Юность (Панфилов) - страница 182

Менять ситуацию к лучшему, хоть бы и по имеющимся заграничным лекалам, нужно прежде всего власти, к непременному удовлетворению если не большей, то как минимум значительной части требований народа. Равенство если не фактическое, то хотя бы юридическое. Свобода передвижений, свобода вероисповедания…

Не пойдут, никогда власти на это не пойдут. Не хотят… Да и не умеют они – иначе, без привилегий по праву рождения. Поступиться хотя бы и часть своих прав, частью власти, им кажется сейчас невозможным. А потом будет поздно…


– … Даша! Дашенька! – усатая физиономия нависает, зубами золотыми сверкает, глаза с поволокою, томно выдыхает в лицо селёдочным запахом…

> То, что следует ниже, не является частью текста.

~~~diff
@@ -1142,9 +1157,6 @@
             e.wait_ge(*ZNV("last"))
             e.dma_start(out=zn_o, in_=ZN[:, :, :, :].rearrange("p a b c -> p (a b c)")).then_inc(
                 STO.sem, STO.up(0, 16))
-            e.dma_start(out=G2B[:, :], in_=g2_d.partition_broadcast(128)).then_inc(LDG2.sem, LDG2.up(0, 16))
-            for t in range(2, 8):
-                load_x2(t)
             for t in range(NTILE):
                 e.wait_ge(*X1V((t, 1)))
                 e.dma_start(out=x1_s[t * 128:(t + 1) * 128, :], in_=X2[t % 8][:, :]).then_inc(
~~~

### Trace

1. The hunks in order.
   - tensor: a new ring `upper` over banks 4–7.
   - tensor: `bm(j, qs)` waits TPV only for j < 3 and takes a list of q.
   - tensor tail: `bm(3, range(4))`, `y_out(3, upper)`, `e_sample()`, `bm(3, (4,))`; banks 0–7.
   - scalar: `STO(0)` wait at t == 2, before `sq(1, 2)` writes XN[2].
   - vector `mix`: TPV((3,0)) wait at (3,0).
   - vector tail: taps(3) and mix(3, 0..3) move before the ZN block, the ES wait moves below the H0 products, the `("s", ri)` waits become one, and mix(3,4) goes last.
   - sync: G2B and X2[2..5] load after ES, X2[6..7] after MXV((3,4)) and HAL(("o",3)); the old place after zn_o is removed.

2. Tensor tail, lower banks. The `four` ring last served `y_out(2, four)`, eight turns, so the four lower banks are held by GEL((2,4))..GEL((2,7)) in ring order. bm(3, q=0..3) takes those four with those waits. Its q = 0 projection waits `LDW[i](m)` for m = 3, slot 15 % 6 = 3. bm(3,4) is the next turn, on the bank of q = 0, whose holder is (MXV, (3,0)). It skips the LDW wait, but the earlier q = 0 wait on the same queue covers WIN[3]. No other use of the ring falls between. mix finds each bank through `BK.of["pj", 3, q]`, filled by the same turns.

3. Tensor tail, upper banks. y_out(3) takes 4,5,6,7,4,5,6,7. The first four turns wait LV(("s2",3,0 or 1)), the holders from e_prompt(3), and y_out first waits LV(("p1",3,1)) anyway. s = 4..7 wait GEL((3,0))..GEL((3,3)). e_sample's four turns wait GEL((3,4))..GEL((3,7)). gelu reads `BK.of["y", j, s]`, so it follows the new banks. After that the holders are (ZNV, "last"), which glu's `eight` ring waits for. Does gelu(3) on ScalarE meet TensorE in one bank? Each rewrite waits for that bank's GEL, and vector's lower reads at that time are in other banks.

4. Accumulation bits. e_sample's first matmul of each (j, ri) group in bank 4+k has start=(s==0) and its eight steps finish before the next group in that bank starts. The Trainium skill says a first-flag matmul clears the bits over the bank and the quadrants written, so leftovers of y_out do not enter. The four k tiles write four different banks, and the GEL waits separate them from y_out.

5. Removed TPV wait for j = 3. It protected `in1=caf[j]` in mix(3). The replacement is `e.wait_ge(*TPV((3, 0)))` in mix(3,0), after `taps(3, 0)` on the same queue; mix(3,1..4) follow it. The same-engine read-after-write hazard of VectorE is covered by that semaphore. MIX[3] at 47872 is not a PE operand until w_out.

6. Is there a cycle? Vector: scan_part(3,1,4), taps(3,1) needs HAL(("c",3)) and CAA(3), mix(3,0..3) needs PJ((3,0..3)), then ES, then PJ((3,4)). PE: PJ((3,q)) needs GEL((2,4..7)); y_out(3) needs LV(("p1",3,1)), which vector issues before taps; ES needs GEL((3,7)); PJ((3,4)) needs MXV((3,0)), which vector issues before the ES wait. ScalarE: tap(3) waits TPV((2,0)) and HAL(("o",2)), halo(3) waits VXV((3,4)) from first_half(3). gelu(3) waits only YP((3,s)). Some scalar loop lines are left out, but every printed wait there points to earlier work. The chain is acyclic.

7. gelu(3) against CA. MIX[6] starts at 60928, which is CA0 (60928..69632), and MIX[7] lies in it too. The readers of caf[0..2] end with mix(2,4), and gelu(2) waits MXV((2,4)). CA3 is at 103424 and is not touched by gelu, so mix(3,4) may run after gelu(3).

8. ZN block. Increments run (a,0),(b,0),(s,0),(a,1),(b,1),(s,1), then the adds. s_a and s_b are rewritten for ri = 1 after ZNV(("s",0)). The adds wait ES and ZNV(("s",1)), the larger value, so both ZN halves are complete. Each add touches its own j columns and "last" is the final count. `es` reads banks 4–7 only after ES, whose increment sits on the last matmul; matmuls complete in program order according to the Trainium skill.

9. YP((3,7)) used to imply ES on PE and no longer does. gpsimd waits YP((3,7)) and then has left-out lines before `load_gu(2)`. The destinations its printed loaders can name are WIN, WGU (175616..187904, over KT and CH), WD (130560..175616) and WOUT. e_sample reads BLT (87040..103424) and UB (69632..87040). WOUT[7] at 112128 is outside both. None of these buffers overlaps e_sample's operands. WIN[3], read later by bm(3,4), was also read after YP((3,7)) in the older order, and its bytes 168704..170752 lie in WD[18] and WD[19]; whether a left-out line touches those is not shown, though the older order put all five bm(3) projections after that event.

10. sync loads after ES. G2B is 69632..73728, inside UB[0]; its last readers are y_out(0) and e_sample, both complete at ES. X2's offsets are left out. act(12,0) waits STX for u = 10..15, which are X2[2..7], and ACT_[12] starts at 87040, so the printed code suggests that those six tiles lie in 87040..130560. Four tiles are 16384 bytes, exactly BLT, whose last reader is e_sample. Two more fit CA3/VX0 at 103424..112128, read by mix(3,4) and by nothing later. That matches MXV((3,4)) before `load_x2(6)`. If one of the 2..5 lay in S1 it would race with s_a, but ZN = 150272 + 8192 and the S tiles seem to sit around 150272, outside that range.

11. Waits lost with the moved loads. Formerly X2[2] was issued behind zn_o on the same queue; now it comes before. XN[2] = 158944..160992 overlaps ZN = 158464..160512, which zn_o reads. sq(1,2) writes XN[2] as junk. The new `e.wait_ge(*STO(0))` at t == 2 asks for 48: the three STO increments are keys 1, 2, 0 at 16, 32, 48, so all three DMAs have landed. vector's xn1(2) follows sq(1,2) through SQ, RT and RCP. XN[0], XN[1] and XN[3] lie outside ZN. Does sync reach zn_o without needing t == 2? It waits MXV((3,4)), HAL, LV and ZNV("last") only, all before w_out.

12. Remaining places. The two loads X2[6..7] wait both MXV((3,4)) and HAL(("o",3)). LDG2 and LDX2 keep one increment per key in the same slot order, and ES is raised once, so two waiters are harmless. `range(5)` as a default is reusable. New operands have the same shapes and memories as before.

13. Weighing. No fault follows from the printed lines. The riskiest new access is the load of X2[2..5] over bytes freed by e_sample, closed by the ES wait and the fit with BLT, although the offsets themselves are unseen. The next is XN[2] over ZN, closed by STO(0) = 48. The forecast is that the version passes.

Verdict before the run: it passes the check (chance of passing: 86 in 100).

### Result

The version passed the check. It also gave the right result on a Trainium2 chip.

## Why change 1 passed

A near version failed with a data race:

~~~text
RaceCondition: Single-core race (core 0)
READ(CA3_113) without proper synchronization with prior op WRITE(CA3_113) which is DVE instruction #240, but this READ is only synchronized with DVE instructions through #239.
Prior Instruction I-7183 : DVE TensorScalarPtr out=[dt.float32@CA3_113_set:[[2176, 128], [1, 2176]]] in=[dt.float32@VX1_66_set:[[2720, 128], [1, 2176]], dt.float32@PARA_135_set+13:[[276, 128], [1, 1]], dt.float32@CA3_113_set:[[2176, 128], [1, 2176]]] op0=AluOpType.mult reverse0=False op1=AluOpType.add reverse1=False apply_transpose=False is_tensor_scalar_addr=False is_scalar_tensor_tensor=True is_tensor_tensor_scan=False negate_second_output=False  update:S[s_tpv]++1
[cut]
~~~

– А? – как я только сдержал лицо, уж и не знаю.

– Пошли домой, – и руку кренделем подсовывает, да с улыбочкой.

«– Я Даша, Дашенька, крестьянка…» – твержу как мантру, но получается так себе. Дабы придти в себя, остановился перед зеркалом, приводя в порядок причёску и шляпку, одёргивая платье от малейших складок. Евгения Константиновна поделилась нарядом от щедрот, и пусть сидит оно на мне, закономерно, не очень… Но образ, особенно рядом с золотозубым её знакомцем, получается законченным и удивительно уместным.

В полицейском участке пара наша смотрится настолько естественно, насколько это вообще возможно. Обыденная здешняя жизнь не прекращается, и все эти полицейские и воры, проститутки и потерпевшие кажутся интересным и своеобычным только, пожалуй, человеку далёкому от городского дна. Скука…

Ловлю снисходительный и одновременно сальный взгляд Жоржа… ну а какое ещё имя может взять себе сутенёр, «работающий» по малограмотным крестьянским и мещанским девушкам? Жорж, Пьер, Антуан… в дешёвых бульварных романах сплошь почти имена. И на жопку накладную пялится, с-скотина…

Улыбаюсь… Жорж руку крендельком, я просунул, и как парочка фактически. А он, падел, очаровывать меня взялся… Усиками шевелит, фиксами блестит, слова французские вставляет, иногда даже и к месту.

Ну, прошлись с полверсты… а потом всё, терпёжка кончилась, да и надобность отпала.

– Пардону прошу, – и улыбаюсь… ах, как хочется ему в морду… но Евгению Константиновну подводить не хочу. Да и публика эта обидчивая, по Хитровке знаю, – но теперь нам пора идти разными дорогами.

– Ах, дорогая Дарья, вы разбиваете мне сердце… – и ещё много лишних слов. Наконец, склонился над затянутой в перчатку рукой, пощекотал её выразительно усишками и удалился фланирующей походкой, поигрывая тросточкой.

Выдохнул я, поглядел вслед… ушёл. Чуть иначе шляпку поправить, платье одёрнуть, походку сменить, и вот уже не барышня-крестьянка, а девица из бедной, но вполне приличной семьи.